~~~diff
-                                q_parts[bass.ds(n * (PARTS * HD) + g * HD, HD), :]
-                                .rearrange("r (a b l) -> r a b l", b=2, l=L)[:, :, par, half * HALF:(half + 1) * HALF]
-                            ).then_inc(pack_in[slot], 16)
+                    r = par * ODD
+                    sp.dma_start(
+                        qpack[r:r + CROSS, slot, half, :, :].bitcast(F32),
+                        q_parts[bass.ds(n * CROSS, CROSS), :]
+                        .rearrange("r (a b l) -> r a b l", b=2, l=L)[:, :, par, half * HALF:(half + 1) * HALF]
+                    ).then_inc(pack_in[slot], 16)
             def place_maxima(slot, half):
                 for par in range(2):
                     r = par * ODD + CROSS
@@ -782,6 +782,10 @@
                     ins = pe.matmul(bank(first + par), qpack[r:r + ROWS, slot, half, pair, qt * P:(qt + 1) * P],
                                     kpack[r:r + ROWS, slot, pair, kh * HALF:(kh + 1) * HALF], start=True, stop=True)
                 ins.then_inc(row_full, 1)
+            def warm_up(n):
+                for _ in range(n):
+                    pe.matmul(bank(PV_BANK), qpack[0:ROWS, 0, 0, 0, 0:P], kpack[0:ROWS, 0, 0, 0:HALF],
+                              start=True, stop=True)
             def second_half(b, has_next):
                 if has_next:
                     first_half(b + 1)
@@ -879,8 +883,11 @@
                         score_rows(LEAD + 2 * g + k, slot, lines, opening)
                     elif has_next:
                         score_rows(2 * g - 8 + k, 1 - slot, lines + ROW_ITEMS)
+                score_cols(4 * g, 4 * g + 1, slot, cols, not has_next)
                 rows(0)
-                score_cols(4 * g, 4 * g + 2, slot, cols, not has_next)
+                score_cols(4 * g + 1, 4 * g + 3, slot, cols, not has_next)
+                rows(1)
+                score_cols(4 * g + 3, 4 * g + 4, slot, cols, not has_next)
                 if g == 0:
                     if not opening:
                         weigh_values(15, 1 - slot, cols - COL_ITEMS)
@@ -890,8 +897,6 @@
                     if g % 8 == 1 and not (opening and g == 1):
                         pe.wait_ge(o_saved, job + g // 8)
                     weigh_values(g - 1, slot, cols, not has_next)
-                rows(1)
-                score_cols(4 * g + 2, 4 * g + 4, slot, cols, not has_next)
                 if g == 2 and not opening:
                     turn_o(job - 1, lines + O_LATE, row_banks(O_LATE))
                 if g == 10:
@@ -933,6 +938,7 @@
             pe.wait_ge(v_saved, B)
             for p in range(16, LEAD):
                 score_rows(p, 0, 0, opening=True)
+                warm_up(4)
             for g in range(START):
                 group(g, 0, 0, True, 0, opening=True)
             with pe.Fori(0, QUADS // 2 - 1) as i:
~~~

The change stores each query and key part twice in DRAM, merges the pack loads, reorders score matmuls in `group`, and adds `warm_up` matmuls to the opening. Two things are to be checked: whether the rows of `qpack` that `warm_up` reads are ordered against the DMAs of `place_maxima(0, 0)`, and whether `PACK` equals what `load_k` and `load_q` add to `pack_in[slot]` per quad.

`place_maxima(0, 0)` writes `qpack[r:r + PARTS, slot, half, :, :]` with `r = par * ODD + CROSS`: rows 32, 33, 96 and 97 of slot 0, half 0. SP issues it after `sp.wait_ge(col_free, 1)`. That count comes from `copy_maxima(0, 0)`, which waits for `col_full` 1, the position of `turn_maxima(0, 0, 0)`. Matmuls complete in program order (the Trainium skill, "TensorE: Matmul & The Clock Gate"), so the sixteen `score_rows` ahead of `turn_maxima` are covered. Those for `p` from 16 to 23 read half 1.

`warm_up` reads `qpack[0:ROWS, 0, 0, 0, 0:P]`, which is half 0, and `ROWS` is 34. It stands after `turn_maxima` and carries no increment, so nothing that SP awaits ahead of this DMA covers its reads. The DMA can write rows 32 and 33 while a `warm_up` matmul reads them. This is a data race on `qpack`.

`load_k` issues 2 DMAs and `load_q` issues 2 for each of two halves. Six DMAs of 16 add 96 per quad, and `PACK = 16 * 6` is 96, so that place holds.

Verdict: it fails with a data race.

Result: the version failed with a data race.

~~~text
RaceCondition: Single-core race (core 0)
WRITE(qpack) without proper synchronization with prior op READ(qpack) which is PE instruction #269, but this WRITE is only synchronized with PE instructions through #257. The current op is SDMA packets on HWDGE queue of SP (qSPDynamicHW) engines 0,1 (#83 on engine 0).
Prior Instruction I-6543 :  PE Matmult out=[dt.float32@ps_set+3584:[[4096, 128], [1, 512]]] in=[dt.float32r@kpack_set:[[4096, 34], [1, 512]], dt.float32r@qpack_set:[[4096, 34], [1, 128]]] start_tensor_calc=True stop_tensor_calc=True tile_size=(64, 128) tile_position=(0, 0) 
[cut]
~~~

####

- PROBLEM TO WORK ON
Word for word, restate the line that contains "Prior Instruction I-6543" and each line after it, up to and including the last line of the listing; include nothing else.

- EXERCISE OUTPUT
Prior Instruction I-6543 :  PE Matmult out=[dt.float32@ps_set+3584:[[4096, 128], [1, 512]]] in=[dt.float32r@kpack_set:[[4096, 34], [1, 512]], dt.float32r@qpack_set:[[4096, 34], [1, 128]]] start_tensor_calc=True stop_tensor_calc=True tile_size=(64, 128) tile_position=(0, 0) 
[cut]
~~~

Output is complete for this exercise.